Lines from the one containing "dve.wait_ge(hi_done, 2 * b + 1)" to the end of the data below are to be restated exactly, with both ends included and nothing else.

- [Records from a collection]
━━━━━━━━

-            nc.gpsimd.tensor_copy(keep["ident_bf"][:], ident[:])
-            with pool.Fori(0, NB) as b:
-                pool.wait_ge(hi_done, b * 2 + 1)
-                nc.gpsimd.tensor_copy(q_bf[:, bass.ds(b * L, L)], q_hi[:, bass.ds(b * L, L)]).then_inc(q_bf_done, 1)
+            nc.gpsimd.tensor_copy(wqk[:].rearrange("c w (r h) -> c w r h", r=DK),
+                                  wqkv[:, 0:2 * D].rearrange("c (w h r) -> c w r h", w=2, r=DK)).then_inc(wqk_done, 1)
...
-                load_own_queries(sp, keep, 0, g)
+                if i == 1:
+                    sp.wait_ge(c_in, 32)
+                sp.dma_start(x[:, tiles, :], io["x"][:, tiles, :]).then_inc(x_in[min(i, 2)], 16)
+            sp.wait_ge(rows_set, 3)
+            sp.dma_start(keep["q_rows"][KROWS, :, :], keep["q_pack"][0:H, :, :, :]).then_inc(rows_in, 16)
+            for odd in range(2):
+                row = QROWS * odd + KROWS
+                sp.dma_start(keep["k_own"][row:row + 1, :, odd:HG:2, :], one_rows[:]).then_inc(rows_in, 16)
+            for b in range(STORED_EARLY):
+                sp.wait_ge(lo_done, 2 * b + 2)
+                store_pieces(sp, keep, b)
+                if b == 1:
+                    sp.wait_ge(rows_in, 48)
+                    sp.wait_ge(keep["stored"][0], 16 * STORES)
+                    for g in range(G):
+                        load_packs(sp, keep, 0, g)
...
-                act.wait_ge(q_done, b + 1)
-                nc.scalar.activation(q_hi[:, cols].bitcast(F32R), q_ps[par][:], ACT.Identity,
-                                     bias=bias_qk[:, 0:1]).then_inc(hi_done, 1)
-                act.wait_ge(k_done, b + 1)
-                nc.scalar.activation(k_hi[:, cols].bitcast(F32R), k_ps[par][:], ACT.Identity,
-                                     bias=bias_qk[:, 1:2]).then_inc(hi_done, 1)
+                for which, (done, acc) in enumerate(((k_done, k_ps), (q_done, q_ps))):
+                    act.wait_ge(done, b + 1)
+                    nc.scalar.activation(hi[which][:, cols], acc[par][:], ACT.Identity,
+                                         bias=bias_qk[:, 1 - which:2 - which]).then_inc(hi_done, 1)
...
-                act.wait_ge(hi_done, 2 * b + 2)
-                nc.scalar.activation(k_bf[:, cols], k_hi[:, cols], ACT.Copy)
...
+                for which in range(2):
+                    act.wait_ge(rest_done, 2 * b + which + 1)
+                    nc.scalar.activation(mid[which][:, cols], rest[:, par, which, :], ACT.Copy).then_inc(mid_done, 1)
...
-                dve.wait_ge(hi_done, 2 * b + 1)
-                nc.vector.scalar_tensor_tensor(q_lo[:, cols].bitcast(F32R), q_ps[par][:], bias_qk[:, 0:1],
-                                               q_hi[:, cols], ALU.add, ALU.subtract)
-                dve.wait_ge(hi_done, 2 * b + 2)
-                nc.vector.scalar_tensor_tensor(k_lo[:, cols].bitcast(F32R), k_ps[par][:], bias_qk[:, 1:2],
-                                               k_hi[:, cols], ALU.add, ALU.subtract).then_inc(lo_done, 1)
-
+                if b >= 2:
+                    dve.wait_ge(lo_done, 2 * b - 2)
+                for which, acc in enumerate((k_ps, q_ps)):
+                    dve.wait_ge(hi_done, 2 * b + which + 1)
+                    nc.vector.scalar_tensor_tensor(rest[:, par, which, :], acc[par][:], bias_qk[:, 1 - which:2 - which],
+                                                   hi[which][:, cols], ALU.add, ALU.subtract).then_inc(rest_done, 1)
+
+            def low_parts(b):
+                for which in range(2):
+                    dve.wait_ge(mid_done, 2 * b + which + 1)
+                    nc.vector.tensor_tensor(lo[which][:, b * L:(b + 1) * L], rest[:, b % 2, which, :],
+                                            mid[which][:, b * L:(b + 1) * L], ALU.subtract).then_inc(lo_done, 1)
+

━━━━━━━━

- [Worked solution]
-                dve.wait_ge(hi_done, 2 * b + 1)
-                nc.vector.scalar_tensor_tensor(q_lo[:, cols].bitcast(F32R), q_ps[par][:], bias_qk[:, 0:1],
-                                               q_hi[:, cols], ALU.add, ALU.subtract)
-                dve.wait_ge(hi_done, 2 * b + 2)
-                nc.vector.scalar_tensor_tensor(k_lo[:, cols].bitcast(F32R), k_ps[par][:], bias_qk[:, 1:2],
-                                               k_hi[:, cols], ALU.add, ALU.subtract).then_inc(lo_done, 1)
-
+                if b >= 2:
+                    dve.wait_ge(lo_done, 2 * b - 2)
+                for which, acc in enumerate((k_ps, q_ps)):
+                    dve.wait_ge(hi_done, 2 * b + which + 1)
+                    nc.vector.scalar_tensor_tensor(rest[:, par, which, :], acc[par][:], bias_qk[:, 1 - which:2 - which],
+                                                   hi[which][:, cols], ALU.add, ALU.subtract).then_inc(rest_done, 1)
+
+            def low_parts(b):
+                for which in range(2):
+                    dve.wait_ge(mid_done, 2 * b + which + 1)
+                    nc.vector.tensor_tensor(lo[which][:, b * L:(b + 1) * L], rest[:, b % 2, which, :],
+                                            mid[which][:, b * L:(b + 1) * L], ALU.subtract).then_inc(lo_done, 1)
+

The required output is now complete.